While we might have unshackled ourselves from the clutches of a foreign power in 1947, the nature of our own domestic politics and leadership over the years have allowed creation of social hierarchies to become instruments of social (and political) discrimination. The existing (am)moral conduct in leadership has more often used the weak and the powerless as pawns for electoral gains and for purposes of ideological mobilisation.
As Pratap Bhanu Mehta once argued:
“In practical terms, morality is the terms of engagement with which individuals relate to each other. A health system of morality will regulate our affairs on terms where our status as free and equal individuals is recognised. Moral progress is often not made just by ideas, or transforming consciousness. It is made through the availability of exemplars, who expose our hypocrisies, inspire us by the power of example, and give us civic courage. The problem with modern India has been that, with a few exceptions, most of those who claim access to, or speak in the name of more evolved forms of consciousness, have largely served easy spirituality to the privileged. We rarely speak truth to power (often they seek their patronage), or support the kind of civic and constitutional morality that would preserve our freedom and equality”.

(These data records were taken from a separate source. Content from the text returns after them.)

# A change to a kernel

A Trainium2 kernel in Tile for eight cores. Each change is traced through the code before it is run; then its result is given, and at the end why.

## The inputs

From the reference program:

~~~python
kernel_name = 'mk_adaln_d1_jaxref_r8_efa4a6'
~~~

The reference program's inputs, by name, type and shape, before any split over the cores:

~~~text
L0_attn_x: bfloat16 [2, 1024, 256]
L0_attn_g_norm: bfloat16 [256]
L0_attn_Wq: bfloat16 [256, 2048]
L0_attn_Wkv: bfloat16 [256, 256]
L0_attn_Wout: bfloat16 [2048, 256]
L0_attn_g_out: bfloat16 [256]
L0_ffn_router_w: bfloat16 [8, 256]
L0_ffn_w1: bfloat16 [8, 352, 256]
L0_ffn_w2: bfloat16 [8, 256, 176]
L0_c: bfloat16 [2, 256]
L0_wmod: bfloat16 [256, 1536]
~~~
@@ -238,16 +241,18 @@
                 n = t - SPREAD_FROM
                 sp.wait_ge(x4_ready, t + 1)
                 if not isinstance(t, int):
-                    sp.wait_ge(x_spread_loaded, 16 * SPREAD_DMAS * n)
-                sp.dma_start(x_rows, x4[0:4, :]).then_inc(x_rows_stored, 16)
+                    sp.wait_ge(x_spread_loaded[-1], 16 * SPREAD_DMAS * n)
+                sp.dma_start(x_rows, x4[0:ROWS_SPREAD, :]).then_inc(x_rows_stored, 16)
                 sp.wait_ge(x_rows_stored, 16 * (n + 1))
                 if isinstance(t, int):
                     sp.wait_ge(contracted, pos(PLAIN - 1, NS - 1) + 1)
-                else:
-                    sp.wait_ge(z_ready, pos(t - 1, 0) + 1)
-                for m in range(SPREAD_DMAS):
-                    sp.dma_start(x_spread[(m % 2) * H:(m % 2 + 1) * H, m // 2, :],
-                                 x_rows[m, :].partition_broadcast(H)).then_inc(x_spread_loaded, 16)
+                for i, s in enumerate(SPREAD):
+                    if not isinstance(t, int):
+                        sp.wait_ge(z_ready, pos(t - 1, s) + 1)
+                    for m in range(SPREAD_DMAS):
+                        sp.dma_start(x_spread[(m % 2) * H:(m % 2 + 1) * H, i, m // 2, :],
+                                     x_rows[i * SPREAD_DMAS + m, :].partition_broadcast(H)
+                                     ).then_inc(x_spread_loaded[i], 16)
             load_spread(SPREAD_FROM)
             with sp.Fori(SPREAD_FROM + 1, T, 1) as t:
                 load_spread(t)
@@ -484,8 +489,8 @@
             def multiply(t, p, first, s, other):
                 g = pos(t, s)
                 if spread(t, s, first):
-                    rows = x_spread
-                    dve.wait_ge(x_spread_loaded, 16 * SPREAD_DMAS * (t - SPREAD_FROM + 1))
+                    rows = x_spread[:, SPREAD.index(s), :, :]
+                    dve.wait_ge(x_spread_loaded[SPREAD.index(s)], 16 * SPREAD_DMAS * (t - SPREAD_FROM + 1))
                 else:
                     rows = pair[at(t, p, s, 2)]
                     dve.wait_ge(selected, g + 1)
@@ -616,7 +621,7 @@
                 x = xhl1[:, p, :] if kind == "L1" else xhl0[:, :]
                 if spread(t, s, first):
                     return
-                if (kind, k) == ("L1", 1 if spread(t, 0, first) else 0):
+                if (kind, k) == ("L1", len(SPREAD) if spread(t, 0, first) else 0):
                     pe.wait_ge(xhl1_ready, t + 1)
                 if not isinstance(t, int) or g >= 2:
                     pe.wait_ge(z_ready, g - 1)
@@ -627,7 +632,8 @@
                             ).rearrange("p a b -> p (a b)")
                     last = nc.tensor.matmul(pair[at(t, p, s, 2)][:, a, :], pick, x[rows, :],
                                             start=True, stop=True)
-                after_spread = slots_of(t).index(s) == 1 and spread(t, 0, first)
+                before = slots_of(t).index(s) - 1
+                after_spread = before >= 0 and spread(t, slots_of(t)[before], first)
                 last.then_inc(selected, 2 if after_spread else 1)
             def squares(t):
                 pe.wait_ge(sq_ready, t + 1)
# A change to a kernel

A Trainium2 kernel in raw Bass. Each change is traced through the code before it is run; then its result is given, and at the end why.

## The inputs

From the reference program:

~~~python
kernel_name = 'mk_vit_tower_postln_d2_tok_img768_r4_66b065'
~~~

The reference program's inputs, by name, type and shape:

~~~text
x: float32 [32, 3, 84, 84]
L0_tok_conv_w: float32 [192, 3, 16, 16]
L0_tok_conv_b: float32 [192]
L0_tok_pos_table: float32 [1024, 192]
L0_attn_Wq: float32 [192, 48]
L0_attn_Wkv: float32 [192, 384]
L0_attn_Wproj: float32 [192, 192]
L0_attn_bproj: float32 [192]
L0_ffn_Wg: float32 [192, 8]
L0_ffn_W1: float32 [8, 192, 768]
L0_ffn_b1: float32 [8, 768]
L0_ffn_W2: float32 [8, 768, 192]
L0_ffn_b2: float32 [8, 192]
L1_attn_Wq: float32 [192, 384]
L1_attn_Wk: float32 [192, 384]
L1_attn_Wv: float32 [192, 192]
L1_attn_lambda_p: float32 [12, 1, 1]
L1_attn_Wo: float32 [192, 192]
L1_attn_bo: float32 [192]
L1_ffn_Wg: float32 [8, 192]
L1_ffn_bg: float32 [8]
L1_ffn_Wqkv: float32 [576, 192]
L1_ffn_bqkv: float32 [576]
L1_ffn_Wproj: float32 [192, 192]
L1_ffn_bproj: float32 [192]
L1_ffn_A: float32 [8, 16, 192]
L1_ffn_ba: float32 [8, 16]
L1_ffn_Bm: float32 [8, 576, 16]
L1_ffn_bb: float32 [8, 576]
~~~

A leader, as a ‘focal point’ can help us do that.
The current socio-political context, however, inspires less hope. A permanence of loss in institutional autonomy and freedom observed within India’s own public institutions over the last decade, an extended use of sedition law on citizens, activists, and the incessant political use of law and order machinery for suppressing dissent in governmentality has taken our nation into a neo-form of colonial raj where both, the ‘coloniser’ and the ‘colonised’ emerge from the same land.
The Pegasus scandal, more recently, exposed the roots of technology-based state surveillance – amidst the realisations of an Orwellian state – where those critiquing the government, or its leader, can now be found subjected to state-surveillance without showing proper cause or appropriate justification.
What’s worse is the extent to which citizens, after Pegasus, have been coerced to cede to governments and corporations, the legal right to invade and take over their phones, without reasonable cause. This act, for most citizenry, may appear like voluntarily submitting oneself to being violated.
And, so, the need for making our leaders ‘morally’ responsible and publicly accountable for their actions remains vital – not just for azaadi to be secured from within, but also to be safeguarded for times to come. We need that ‘health system of morality’ to be entrenched in the core conduct of able political leadership across the board in an already fragmented and ethnically diverse nation for a varied set of economic and social changes to be realised.
A political leader, as a focal person, who refuses to do so will see the realisation of a ‘collective moral failure’ in society becoming an existential threat, even in the years to come. Seventy five years since azaadi, we are already oscillating in that zone (of collective moral failure), both as a nation, and as a society right now.
Deepanshu Mohan is associate professor of Economics and director, Centre for New Economics Studies (CNES), Jindal School of Liberal Arts and Humanities, O.P. Jindal Global University.